無字碑 一

世路多歧,世事也多歧。本來,到太原的古城村是想考察晉陽故城遺址,一並看看晉祠;沒想到一頭撞上了“太原王氏研究會”,於是作為王氏家族中的一員,我被卷進了“尋根”熱浪之中。

據這個研究會介紹,太原素有“王氏家族的聖地”之稱。而它的南郊區乃是晉陽王氏的發祥地、祖居地。至今,王姓仍為當地首族,王氏後裔幾萬人分布在全區十三個鄉鎮的二百三十多個村莊裏。周靈王太子晉,也稱王子晉,相傳是王姓諸望中最早的太原、琅琊兩支的祖先。有關他的事跡,散見於《逸周書》《國語》《楚辭》《列仙傳》《風俗通》《潛夫論》等古籍。區內原有古跡晉王陵,乃王子晉卒葬之地;又有地名晉居觀,相傳是王子晉居住的地方;晉祠內有聖母殿,供奉薑太公的女兒、周武王的妻子、唐叔虞的母親邑薑,是為王子晉的先代祖妣。此外,區內自古即有七月七日廟會,傳說也是為了紀念王子晉。

實際上,姓氏無非是個代號,原也不必那麽汲汲於尋根溯源,頑強地編撰什麽譜牒,排定輩分、行次。何況這又是一個十分複雜的問題,本身就存在著追憶、依托成分。早在明清之際,顧炎武就曾說過:漢魏以來,所謂氏族之始,多不可據。當然,作為一種信仰與精神寄托,特別是民俗史學範疇內的一門特殊學問,還是有其研究價值的。
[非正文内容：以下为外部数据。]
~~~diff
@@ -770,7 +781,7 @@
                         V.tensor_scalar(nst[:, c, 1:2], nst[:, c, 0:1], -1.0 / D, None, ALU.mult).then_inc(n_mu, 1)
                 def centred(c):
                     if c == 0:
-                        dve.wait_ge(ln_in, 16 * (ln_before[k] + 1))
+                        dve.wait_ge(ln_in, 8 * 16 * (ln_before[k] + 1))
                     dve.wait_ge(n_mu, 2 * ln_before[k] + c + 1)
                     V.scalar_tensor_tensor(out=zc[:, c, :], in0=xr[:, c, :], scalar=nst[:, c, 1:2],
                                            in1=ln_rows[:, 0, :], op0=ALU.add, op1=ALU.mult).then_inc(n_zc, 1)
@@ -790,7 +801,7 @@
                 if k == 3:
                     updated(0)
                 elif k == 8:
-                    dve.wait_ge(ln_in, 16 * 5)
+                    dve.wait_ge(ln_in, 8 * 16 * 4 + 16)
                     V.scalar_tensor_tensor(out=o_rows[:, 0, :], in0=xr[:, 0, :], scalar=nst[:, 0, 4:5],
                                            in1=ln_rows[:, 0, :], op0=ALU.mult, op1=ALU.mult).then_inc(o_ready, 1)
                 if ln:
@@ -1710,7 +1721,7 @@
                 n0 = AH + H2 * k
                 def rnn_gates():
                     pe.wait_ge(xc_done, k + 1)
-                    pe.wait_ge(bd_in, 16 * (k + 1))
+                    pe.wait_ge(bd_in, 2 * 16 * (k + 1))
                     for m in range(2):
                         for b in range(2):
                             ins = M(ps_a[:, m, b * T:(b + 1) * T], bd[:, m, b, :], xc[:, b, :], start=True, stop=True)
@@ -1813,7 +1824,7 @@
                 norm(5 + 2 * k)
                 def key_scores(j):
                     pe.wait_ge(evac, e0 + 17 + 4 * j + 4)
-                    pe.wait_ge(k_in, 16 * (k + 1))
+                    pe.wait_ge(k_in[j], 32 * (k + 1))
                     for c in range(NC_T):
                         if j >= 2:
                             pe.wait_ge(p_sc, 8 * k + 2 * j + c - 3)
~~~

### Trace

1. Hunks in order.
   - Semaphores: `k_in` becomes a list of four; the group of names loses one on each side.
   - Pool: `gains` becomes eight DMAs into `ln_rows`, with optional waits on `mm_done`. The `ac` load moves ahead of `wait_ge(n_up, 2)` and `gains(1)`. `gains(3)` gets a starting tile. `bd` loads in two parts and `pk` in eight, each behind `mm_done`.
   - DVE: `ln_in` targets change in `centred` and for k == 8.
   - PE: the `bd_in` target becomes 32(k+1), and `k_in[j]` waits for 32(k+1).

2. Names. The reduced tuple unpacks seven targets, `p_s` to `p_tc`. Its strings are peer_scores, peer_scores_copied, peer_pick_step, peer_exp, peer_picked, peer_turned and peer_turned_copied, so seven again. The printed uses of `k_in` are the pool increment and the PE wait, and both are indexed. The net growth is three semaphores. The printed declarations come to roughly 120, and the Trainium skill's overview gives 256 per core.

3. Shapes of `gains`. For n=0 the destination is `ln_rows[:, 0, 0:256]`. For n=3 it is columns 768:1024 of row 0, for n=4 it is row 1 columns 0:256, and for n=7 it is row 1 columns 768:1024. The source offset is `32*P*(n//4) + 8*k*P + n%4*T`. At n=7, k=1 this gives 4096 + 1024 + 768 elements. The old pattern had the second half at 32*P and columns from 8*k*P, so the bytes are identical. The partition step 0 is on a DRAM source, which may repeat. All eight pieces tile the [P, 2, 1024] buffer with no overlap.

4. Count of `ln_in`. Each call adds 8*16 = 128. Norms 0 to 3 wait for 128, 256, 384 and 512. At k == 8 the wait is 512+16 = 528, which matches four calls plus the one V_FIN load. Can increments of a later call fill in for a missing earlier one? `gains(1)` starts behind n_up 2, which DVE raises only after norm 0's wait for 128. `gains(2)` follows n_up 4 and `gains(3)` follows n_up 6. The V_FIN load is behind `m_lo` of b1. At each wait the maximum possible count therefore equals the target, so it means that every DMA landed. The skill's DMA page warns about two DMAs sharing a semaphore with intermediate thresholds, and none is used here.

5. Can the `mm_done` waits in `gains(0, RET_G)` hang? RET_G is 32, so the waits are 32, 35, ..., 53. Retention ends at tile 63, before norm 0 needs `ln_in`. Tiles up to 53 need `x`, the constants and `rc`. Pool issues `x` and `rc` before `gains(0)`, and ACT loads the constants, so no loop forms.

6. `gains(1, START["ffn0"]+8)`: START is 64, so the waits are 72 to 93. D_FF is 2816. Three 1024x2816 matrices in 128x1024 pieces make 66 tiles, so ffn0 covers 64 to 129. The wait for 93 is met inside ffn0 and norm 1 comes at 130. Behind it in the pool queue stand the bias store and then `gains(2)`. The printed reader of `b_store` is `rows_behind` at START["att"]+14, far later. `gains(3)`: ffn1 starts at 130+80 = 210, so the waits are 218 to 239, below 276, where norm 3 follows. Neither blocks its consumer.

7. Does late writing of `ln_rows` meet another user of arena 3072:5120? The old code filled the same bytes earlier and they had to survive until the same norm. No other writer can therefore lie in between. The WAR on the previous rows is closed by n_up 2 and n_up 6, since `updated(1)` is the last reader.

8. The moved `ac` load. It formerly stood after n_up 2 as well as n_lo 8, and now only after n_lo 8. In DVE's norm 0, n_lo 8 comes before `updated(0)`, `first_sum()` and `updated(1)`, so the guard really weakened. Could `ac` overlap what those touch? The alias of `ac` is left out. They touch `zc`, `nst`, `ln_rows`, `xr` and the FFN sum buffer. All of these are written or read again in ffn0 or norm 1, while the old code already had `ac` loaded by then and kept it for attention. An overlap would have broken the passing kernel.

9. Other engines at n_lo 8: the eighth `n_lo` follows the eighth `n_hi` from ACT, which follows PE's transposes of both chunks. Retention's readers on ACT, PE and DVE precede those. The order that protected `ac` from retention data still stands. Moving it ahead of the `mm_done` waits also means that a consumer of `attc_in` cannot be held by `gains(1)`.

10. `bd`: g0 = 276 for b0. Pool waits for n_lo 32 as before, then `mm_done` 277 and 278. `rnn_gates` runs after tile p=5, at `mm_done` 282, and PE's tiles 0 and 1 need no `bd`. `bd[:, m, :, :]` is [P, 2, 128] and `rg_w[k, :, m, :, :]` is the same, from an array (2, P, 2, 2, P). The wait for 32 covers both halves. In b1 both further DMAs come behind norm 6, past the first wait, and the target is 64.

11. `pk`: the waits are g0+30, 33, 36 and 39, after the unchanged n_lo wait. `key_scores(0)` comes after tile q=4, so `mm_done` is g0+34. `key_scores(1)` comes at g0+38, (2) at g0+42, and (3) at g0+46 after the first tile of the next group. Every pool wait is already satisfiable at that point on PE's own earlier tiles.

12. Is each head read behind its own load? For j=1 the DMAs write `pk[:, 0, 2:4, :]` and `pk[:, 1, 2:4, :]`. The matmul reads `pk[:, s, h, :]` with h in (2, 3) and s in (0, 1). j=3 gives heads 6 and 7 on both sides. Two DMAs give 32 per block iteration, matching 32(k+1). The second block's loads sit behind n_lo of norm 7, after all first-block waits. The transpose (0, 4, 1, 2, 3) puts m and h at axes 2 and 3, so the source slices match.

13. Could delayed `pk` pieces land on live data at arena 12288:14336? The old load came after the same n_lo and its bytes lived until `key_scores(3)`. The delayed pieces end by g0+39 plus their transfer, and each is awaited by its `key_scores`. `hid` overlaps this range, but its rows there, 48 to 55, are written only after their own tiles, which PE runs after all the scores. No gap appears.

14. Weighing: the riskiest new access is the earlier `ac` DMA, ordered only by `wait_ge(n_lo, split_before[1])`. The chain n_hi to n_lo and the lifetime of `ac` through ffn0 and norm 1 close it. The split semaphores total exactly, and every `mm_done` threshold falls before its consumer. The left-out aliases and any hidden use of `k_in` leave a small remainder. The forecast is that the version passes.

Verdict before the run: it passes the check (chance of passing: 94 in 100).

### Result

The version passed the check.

緊接著,遊覽了晉祠。說到這個名稱的來曆,請不要以為它是晉家的祠廟,它也不是什麽晉水神祠;隻是由於地處懸甕山下晉水的源頭,又與春秋時代的晉國有些因由,因而得名。晉祠創建的年代,現已難於考定,最早的記載見於北魏酈道元的《水經注》。由此可知,至少也有一千五六百年的曆史了。史書記載,周武王之子成王姬誦,把一片桐葉剪成玉圭形狀,賜給了他的幼弟姬虞,說是要冊封他為諸侯。身旁的史官聽到了,立即請成王擇吉立之。成王說:“虞弟還小,擔不起這麽重的擔子。我這不過是開個玩笑。”史官卻正言相告:“天子無戲言。”成王無奈,隻好正式履行手續,封叔虞於唐地。這就是曆史上著名的“桐葉封弟”的故事。叔虞死後,其子燮因為國都緊靠晉水,遂改國名為晉,是為晉國之始。後人為了奉祀開國之君唐叔虞父子,建立了一座祠堂,名為唐叔虞祠,就是現在的晉祠。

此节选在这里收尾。